Whataretheodds · 21/10/2023 07:08

airbsu · 21/10/2023 06:46

64

Do she's young.

unless there's back story or special needs there's no reason she shouldn't be able to order online (at least as a backup).

However she may prefer to shop in person, fair enough. Maybe she likes the company.

It sounds like a pretty standard thing that a family might do for each other - something that DH could take the lead on, you could. Or you could share.

No need for him to get huffy about taking his own mother to the shops. What's his solution?

Maray1967 · 21/10/2023 07:08

DisforDarkChocolate · 21/10/2023 06:54

Let your husband huff. His relaxing Friday evening has now occasionally turned into a trip around a supermarket and waiting around for his child and he doesn't like it.

This. If he wants his mum to have a lift to the shops then he can provide it if you’re not going. He’s annoyed that he was inconvenienced but he’s ok with you being inconvenienced.
Your MIL is only a few years older than me- I can’t imagine being so dependent (if able bodied).

Merrilydancing · 21/10/2023 07:11

Maybe your MIL likes hanging out with you and this is her way to do it?

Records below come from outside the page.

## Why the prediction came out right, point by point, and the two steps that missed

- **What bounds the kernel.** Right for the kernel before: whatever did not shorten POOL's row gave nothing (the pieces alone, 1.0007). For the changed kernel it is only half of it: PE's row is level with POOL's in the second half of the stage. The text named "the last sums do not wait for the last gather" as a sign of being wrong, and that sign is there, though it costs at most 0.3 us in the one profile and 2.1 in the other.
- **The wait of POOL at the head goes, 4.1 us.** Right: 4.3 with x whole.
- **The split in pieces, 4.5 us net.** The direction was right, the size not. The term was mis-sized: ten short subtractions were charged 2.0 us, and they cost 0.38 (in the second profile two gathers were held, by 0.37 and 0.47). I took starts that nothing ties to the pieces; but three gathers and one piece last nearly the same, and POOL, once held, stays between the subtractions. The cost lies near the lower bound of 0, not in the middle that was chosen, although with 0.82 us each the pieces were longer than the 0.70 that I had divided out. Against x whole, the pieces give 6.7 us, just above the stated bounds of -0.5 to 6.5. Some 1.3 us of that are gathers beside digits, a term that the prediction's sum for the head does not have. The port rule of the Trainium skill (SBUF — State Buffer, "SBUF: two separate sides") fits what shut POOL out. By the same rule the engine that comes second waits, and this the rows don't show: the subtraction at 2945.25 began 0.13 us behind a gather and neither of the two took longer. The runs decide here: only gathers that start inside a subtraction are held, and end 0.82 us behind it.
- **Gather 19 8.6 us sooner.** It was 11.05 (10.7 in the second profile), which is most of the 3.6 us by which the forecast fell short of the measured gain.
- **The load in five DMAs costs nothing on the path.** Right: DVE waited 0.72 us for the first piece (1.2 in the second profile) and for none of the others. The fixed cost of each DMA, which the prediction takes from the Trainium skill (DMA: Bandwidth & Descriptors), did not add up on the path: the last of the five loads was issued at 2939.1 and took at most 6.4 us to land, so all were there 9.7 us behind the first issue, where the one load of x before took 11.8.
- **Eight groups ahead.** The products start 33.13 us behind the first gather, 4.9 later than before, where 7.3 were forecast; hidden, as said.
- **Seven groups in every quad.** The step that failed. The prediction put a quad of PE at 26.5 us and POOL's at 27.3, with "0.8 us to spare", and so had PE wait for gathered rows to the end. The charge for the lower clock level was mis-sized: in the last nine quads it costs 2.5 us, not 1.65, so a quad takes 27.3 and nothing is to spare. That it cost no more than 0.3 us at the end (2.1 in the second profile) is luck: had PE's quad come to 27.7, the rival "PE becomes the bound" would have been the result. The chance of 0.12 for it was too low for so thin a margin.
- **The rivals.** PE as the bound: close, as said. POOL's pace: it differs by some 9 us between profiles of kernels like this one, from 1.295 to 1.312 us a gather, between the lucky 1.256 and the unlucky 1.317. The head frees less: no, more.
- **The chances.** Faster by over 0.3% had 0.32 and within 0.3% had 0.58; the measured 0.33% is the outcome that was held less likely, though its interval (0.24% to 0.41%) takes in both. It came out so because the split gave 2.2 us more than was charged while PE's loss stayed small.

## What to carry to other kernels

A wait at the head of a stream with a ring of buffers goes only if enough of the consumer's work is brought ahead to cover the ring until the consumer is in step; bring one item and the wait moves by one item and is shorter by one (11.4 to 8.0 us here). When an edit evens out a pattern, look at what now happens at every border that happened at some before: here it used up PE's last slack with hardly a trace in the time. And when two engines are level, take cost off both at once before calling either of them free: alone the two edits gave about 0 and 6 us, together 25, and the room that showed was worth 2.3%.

As for DH in a huff just let him huff away as it is his mum.

Shelby2010 · 21/10/2023 07:13

DH has an expectation that you take his MIL shopping even if you don’t need to go yourself?! And he will ‘huff’ if he has to get off his arse and take her himself? Well let him huff, and don’t forget to give him a list of any bits you might need whilst he’s there.

spitefulandbadgrammar · 21/10/2023 07:16

If it worked well for DH to take his mother shopping, let that be the new normal. He does the family shop on a Friday night, gets to hang out with his mum at the same time, and you can spend DD’s club time reading a book/knitting/swordfighting/whatever your preference. Win-win.

35965a · 21/10/2023 07:18

Tell him to take his own mother shopping and stop huffing about it.